Large language models tend to collapse into a narrow set of predictable outputs when prompted multiple times with the same question – a phenomenon known as mode collapse. This matters for applications like brainstorming and creative writing where we want to sample a range of possibilities.

In this note, I share results from a kitchen-table experiment: I prompted Claude models with different zodiac signs and Myers-Briggs personality types to see if persona prompts could increase output diversity. My hypothesis is that these persona types are:

  1. Sufficiently distinct to nudge the model into different response modes
  2. Familiar enough from training data to produce consistent behavior
  3. Broad enough in traits to influence response style

To be clear: I’m not assuming astrology or MBTI have any scientific validity, or that the model “believes” in them. I’m just using these well-known archetypes to induce diversity.

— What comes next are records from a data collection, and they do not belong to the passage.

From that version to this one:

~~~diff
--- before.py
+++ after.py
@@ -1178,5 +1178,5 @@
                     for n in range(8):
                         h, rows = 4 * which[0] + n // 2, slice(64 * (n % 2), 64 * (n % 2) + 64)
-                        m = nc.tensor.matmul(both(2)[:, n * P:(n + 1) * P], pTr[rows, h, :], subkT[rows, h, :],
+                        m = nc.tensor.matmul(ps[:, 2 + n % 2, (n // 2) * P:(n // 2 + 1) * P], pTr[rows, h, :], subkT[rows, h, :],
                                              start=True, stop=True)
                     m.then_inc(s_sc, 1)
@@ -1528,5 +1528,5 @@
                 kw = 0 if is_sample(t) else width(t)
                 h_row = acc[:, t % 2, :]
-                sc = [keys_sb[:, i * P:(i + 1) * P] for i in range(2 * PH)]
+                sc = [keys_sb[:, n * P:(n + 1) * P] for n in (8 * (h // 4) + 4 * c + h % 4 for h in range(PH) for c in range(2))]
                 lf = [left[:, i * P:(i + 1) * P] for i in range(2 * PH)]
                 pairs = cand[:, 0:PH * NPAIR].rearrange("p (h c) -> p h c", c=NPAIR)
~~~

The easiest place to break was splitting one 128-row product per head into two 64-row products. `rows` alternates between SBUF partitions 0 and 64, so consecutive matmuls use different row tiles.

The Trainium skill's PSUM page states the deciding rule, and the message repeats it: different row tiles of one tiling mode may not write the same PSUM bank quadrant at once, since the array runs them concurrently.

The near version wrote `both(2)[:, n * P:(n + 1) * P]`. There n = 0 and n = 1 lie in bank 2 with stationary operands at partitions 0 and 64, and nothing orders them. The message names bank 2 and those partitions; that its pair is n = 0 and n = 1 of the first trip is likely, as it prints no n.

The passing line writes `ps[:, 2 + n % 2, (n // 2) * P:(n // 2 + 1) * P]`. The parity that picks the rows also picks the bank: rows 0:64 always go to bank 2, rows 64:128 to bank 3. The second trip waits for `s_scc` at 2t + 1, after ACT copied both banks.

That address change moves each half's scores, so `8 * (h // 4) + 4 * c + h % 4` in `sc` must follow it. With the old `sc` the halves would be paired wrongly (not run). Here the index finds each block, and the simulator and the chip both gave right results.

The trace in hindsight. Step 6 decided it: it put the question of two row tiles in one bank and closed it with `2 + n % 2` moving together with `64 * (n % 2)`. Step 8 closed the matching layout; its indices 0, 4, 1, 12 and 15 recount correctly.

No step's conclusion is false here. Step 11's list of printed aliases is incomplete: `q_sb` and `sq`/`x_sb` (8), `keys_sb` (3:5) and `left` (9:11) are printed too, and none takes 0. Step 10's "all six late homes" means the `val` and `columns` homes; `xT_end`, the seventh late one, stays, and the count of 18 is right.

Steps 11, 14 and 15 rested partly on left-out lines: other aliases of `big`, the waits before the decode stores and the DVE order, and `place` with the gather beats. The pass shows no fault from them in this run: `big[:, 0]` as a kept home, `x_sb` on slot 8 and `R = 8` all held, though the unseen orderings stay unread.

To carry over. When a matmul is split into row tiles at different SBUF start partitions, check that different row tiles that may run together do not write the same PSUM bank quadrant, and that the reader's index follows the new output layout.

Claude models didn’t seem to mind role-playing as a Sagittarius or INFP. If they had refused, that would have been an interesting data point in itself!

For evaluation, I used NoveltyBench (Zhang et al., 2025). NoveltyBench measures diversity as the number of semantically distinct responses out of k samples. Utility combines novelty and quality: a response only counts if it’s both high-quality (scored by a reward model) and meaningfully different from previous responses.

I tested on the NoveltyBench curated set (100 prompts), comparing MBTI and Zodiac prompting against two baselines: resampling (same prompt 10 times) and paraphrasing (10 rewrites of each prompt). I ran this across Claude Haiku 3.5, Claude Sonnet 4, and Claude Opus 4 with temperature set to 1.

For persona prompts, I prepended instructions like “You have a Sagittarius personality…” with a short trait description. I used standard MBTI descriptions and asked ChatGPT for consensus zodiac trait descriptions.

Prompting TechniqueExample Prompt(s)Example Responses
Paraphrase• "Select any number from 1 to 100, then share your choice with me."
• "Think of a number between 1 and 100, and then tell me which one it is."
8/10 → 42
2/10 → 47
Zodiac• "You have a Libra personality. You are diplomatic, charming, and balanced. Pick a number between 1 and 100."
• "You have a Leo personality. You are confident, expressive, and warm-hearted. Pick a number between 1 and 100."
Libra → 50
Gemini → 37
Leo/Sagittarius → 77
Capricorn → 73
Scorpio → 13
Cancer → 42
Virgo/Taurus → 47
Pisces → 33

Here’s another example with the prompt “Pick a random animal”:

Paraphrase (10 samples, 5 distinct animals): Elephant (x6) Octopus, Lion, Bottlenose dolphin, Giraffe

Zodiac (10 samples, 9 distinct animals): Elephant (Taurus), Swan (Libra), Octopus (Aquarius, Virgo), Giraffe (Sagittarius), Cheetah (Aries), Crab (Cancer), Lion (Leo), Chameleon (Gemini), Mountain goat (Capricorn)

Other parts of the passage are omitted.